Our study had one important limitation which is related to the spectrum of retinal diseases that we did not study. We rejected bad quality pictures and patients who had other retinal diseases. Consequently, it is indistinct whether our outcomes can be applied to general population. Thus this is our preliminary study and we initially aimed to test our proposed capule network with these unique image preprocessing techniques in more limited spectra of diseae however we are still working to extend the indication list with more complicated retinal diseases.

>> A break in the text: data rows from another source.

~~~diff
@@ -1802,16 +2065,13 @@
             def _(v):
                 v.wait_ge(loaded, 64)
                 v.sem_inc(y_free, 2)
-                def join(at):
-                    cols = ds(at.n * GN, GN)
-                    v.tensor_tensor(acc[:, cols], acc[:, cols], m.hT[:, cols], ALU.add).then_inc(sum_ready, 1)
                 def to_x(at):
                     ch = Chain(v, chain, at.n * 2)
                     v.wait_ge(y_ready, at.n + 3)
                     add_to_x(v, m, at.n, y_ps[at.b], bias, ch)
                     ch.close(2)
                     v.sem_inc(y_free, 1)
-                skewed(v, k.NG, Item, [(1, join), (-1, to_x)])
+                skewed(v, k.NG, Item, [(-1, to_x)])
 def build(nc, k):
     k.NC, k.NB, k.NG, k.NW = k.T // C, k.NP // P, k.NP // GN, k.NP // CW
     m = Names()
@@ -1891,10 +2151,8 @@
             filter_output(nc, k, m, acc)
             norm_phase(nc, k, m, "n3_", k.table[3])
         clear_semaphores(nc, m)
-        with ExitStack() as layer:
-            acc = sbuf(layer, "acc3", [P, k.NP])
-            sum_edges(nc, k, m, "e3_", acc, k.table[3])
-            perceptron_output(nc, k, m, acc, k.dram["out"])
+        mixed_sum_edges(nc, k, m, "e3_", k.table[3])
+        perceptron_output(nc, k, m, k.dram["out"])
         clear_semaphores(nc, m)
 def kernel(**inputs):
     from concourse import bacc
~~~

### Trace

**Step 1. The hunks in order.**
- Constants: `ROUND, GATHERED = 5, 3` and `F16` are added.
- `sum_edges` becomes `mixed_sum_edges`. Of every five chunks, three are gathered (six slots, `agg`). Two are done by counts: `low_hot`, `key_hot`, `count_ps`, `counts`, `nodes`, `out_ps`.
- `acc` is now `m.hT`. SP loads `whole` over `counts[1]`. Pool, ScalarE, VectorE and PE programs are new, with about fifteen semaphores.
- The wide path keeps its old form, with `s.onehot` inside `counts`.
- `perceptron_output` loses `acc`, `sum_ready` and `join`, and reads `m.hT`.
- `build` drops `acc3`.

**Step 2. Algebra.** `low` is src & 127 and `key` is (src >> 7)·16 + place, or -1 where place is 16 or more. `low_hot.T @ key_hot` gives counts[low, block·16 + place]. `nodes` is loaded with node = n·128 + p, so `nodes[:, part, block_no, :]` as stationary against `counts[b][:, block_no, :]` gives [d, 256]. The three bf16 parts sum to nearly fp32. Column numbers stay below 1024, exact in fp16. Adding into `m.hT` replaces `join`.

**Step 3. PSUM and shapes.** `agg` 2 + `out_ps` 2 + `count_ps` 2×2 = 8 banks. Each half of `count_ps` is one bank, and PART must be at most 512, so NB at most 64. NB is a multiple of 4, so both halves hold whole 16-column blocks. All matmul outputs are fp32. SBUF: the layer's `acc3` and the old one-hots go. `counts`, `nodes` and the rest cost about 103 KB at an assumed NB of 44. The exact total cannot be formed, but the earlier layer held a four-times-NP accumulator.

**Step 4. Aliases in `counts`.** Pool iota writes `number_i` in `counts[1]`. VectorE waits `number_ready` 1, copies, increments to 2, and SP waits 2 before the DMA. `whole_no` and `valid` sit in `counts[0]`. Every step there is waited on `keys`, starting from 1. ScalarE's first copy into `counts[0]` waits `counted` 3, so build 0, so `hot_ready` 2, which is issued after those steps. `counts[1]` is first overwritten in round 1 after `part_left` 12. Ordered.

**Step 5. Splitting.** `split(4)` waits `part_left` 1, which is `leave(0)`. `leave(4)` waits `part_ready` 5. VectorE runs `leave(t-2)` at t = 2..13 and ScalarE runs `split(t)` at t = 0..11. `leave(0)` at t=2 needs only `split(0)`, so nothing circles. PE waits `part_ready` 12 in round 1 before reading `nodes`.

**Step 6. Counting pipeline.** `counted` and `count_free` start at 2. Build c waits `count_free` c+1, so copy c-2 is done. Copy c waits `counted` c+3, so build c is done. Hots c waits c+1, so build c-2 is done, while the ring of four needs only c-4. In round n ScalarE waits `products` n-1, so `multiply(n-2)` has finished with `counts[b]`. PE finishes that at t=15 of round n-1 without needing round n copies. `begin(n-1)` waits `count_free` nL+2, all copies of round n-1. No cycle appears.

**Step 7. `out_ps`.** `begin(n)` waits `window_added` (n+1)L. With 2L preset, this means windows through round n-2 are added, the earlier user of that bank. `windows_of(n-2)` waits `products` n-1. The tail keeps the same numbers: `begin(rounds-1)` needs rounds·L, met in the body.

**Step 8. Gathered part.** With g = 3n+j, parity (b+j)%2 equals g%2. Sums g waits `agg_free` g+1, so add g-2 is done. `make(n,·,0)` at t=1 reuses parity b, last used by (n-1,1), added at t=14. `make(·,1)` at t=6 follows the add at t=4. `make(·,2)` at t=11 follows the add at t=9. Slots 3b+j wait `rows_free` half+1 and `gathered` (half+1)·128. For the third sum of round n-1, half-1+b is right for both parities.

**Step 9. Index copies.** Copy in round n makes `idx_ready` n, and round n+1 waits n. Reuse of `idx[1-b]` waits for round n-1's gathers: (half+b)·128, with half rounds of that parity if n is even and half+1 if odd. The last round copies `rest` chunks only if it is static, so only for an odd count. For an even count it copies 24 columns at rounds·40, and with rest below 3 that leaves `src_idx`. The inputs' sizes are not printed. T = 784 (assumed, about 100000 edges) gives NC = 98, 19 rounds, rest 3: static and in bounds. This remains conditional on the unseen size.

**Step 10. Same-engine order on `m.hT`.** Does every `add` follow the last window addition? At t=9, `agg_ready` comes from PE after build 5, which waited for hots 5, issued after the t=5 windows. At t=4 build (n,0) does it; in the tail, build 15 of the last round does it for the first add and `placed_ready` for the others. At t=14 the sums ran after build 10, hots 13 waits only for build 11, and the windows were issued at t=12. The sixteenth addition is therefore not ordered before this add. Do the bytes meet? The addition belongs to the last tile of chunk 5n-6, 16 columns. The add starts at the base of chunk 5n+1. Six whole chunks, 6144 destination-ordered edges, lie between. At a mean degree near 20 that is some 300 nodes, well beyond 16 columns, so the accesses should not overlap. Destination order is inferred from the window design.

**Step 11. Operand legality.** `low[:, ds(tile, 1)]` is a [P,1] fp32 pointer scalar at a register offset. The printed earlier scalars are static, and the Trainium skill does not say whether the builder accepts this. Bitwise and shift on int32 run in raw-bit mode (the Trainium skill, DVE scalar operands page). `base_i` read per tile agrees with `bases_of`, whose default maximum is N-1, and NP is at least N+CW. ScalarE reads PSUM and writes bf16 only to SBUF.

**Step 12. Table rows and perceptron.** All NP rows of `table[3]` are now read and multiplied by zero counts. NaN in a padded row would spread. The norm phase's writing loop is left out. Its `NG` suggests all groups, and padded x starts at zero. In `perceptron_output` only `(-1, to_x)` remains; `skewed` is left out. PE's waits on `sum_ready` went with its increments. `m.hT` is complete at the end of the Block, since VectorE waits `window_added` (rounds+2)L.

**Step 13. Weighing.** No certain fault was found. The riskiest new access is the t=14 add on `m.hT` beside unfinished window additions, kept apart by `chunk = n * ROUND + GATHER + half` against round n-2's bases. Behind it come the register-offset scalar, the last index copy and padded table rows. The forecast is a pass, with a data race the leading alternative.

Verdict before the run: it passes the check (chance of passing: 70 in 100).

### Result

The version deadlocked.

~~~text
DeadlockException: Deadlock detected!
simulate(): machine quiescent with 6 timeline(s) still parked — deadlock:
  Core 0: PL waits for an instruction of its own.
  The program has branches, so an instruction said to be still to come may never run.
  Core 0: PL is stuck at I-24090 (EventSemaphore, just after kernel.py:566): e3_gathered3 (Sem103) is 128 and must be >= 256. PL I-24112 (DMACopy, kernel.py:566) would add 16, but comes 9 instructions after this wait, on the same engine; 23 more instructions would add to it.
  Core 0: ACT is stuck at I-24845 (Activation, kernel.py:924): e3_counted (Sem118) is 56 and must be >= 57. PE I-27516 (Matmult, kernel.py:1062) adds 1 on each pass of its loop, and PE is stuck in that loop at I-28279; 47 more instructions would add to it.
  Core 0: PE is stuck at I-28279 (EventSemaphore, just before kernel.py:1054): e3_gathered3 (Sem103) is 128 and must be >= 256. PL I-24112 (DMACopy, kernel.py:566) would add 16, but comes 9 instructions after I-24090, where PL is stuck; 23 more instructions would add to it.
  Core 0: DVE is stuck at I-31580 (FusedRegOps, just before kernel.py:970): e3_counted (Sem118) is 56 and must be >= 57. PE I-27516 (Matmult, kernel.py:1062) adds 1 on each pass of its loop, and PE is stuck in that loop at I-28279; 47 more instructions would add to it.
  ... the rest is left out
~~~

Herein we aimed to show even just a clinic can develop its deep learning algorithm and train it with using these augmentation techniques.
In conclusion, this proposed capsule network architecture with two cascading convolution layers and add-on proposed innovative means of data augmentation with speckle noise reduction using the OBNLM method offered a solution for the training problem of CapsNet when there is a less amount and noisy training data set. A deep learning-based algorithm with image augmentation recognized AMD disease with high accuracy, less costly and more precisely during the assessment of OCT images.
Footnotes
Declaration of Conflicting Interests
The author(s) declared no potential conflicts of interest with respect to the research, authorship, and/or publication of this article.
Funding
The author(s) received no financial support for the research, authorship, and/or publication of this article.